Bullae usually appear in a lot of folded areas such as the armpits, stomach, and inner upper thighs. The color of the skin around the bulla is reddish or darker. However, in some cases, the color around the bull may appear normal.
Reason
In most cases, the cause is still unclear. There is no proven trigger yet. However, like other autoimmune diseases, this disease is related to conditions in which the body’s immune system produces antibodies that actually fight healthy cells in the body. Furthermore, these antibodies trigger inflammation in the layers of the skin to form bullae.
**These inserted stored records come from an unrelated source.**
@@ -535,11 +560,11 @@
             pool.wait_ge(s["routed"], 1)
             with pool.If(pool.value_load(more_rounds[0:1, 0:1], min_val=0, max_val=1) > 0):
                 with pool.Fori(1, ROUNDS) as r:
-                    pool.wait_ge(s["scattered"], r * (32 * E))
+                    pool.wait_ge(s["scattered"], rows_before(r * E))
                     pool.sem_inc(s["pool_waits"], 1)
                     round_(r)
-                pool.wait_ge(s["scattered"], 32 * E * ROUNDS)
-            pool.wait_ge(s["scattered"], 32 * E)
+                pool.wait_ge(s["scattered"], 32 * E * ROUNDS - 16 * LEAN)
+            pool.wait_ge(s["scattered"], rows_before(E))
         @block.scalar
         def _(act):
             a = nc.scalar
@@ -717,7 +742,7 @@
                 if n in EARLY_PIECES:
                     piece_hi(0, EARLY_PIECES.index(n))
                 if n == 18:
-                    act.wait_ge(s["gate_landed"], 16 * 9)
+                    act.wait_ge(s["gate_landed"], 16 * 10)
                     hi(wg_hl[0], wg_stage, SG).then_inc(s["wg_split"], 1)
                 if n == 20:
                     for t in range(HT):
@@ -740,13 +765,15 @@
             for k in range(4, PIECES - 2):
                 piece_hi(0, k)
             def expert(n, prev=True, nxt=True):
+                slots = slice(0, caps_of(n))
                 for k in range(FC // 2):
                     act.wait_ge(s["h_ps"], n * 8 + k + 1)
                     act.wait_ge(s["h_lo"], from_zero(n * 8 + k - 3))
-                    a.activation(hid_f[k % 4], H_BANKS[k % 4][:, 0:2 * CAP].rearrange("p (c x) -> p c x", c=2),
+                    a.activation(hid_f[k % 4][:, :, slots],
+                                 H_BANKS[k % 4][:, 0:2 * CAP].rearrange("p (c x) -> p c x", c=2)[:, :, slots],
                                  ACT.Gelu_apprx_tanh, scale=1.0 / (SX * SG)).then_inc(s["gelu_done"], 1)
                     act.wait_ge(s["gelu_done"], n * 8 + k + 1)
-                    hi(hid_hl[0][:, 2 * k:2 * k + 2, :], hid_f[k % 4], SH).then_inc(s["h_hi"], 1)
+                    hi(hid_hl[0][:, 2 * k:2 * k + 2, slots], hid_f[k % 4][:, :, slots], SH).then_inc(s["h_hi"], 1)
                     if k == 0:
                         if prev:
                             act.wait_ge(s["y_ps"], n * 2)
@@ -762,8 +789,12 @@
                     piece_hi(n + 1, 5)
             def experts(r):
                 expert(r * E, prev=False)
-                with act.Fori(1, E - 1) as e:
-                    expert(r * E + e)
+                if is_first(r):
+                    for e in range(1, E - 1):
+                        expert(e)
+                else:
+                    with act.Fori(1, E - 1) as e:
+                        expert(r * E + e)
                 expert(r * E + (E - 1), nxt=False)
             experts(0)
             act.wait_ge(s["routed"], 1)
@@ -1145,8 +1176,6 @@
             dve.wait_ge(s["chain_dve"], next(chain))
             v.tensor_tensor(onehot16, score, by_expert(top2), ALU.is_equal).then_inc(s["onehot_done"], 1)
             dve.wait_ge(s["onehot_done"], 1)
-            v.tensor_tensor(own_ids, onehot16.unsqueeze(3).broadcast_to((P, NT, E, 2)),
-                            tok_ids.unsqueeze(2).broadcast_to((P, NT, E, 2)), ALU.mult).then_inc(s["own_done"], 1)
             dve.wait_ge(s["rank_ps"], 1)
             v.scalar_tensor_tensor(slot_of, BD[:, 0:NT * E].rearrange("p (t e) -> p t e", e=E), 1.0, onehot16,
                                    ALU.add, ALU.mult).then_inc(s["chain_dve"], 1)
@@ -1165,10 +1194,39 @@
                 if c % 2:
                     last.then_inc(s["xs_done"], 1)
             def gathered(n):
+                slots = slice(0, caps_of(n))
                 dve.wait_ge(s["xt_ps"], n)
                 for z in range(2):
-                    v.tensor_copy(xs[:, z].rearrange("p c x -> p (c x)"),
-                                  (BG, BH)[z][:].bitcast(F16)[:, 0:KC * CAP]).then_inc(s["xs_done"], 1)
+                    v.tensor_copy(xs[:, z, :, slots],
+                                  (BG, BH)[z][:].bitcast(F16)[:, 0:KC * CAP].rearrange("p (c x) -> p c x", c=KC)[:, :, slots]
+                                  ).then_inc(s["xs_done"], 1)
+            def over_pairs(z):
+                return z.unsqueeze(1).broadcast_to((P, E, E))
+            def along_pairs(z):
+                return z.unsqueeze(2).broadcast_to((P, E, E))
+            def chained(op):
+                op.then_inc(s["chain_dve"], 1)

The production of autoantibodies that induce bullous pemphigoid is still unknown, but the antibody examination found deposits of IgG and complement autoantibodies in a linear pattern at the dermis and epidermis junction.
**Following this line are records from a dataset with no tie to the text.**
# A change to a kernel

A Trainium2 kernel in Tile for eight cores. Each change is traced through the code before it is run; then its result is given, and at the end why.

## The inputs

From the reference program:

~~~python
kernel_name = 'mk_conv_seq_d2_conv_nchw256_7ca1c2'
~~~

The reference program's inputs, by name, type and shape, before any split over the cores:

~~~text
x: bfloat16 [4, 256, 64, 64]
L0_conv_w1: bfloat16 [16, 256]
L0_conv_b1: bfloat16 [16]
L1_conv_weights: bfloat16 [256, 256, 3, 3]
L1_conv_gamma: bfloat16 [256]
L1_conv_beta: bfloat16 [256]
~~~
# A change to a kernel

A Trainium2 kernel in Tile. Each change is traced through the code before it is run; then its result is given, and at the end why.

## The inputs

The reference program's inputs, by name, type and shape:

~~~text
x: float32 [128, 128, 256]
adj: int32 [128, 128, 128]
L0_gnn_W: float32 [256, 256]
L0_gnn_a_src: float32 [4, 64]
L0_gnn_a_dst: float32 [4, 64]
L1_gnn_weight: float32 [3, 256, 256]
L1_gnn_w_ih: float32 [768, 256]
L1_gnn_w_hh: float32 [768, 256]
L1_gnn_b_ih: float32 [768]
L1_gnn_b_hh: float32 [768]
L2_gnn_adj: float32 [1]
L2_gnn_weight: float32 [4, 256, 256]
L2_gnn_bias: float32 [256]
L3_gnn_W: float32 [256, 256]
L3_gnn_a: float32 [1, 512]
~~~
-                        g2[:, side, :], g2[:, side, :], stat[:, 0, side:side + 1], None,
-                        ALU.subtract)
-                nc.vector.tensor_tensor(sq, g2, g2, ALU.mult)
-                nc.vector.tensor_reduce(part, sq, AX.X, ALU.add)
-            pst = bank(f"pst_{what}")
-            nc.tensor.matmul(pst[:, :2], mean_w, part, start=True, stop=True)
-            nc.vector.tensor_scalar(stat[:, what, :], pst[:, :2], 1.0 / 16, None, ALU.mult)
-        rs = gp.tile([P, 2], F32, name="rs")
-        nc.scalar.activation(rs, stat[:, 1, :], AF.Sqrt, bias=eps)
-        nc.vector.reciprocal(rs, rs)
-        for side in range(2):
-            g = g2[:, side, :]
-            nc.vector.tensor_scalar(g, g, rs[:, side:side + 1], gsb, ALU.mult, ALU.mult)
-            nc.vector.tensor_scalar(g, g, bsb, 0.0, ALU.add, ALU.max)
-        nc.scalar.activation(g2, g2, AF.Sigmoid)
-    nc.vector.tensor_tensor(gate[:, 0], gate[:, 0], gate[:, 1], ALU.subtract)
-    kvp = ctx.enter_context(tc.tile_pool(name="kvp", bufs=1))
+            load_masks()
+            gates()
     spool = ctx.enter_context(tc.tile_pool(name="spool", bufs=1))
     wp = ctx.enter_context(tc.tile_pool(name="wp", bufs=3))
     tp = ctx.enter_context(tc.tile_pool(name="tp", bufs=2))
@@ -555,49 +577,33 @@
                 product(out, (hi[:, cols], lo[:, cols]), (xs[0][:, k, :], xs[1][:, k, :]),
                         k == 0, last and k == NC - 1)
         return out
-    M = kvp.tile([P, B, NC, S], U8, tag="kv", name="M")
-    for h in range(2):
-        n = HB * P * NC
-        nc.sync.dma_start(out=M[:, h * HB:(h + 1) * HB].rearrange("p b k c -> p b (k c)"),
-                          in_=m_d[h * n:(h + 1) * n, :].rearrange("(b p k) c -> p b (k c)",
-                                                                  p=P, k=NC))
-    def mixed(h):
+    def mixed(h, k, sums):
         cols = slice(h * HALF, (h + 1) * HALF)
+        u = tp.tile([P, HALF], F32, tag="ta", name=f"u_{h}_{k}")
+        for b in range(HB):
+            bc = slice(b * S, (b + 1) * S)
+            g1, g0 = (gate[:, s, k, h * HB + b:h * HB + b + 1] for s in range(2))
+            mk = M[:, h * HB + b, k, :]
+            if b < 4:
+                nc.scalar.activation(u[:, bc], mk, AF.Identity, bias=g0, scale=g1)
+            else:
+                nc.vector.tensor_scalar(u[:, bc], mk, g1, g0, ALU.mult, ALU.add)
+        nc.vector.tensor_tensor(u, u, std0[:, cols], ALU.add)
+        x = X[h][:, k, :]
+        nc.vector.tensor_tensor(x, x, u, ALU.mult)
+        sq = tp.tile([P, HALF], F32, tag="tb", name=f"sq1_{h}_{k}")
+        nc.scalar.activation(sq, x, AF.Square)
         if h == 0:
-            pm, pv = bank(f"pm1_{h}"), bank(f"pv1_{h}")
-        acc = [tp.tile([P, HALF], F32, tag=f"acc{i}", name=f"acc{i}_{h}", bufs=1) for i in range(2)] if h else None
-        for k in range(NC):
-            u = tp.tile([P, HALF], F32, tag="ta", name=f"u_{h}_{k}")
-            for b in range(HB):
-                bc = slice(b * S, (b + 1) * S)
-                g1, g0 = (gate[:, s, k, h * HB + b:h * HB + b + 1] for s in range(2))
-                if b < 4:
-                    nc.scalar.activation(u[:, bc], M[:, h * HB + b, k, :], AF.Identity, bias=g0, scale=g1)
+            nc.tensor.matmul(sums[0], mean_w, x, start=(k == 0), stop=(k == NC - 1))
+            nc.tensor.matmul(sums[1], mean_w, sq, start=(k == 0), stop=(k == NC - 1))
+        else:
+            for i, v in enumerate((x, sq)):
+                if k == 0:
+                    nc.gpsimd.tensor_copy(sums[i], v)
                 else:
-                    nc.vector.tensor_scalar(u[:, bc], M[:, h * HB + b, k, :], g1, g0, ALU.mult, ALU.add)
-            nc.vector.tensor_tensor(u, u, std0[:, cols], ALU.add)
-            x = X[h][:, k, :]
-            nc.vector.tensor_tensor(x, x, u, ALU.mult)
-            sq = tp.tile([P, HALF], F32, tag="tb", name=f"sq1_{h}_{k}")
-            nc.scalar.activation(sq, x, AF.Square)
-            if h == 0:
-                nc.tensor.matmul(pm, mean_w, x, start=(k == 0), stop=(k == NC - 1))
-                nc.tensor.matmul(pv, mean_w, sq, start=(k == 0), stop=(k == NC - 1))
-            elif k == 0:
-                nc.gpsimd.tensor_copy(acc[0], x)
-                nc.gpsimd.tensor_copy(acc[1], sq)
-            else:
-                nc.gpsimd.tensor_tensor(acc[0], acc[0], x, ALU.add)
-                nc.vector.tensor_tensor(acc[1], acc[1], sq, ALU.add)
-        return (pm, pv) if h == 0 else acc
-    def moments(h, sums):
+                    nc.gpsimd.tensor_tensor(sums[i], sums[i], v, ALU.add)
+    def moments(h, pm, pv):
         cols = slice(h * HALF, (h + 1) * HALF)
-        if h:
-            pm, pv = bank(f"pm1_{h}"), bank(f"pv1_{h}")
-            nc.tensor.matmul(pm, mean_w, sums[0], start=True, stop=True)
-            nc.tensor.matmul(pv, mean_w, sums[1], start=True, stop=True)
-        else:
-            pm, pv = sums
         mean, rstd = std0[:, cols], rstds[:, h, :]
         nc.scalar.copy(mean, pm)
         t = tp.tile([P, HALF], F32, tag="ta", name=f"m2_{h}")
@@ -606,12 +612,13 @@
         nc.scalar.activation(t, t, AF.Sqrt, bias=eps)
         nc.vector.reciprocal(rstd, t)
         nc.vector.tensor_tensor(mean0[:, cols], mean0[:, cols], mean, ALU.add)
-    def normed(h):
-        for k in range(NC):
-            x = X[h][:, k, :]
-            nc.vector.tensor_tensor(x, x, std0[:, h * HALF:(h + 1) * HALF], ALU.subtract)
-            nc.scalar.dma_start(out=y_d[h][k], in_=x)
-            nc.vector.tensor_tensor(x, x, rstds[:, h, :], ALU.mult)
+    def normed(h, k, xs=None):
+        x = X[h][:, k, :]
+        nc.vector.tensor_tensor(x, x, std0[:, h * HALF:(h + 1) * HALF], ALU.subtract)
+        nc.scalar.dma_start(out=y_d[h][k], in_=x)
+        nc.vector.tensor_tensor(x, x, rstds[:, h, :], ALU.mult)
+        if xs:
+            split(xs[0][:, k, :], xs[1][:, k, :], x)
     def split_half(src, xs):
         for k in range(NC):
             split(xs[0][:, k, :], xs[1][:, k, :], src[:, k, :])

Bullae occur as a form of immune reaction, which is triggered by the formation of IgG autoantibodies that target Bullous Pemphigoid Antigen 1, which is a component of hemidesmosomes. The onset of bullous pemphigoid disorder is related to exposure to ultraviolet radiation or X-ray therapy, as well as the use of several drugs such as furosemide, captopril, and antibiotics.
Diagnosis
A definite diagnosis of bullous pemphigoid is done by carrying out a biopsy examination, which is taking infected skin tissue from sufferers. Furthermore, the tissue will be examined in the laboratory to check the content of pemphigoid antibodies.
The content of these antibodies can also be found in blood. Therefore, bullous pemphigoid sufferers are also advised to do a blood test.
Treatment
Treatment for bullous pemphigoid depends on the severity of the disease. In some cases, bullous pemphigoid is a self-limiting disease, meaning it can heal without treatment. However, this disease can cause death if it occurs in elderly people with poor health conditions or with impaired immune systems.
Bullous pemphigoid treatment options are given with the aim of suppressing the immune system that attacks skin tissue. Treatment is also carried out to relieve inflammation and itching, as well as restore skin conditions to return to normal. The drug given is with corticosteroids or administration of immunosuppressant drugs.
When bullous pemphigoid strikes, treatment is urgent. If left unchecked, a ruptured bulla can become infected and increase the risk of a dangerous blood infection. In addition, sufferers also need to pay attention to several things to keep their condition from worsening. Such as guarding to avoid injuries that can make the bulla break. Another thing is to avoid sun exposure, especially in areas of the skin where there are bullae.
Prevention
As with other autoimmune diseases, until now there is no clear prevention for bullous pemphigoid.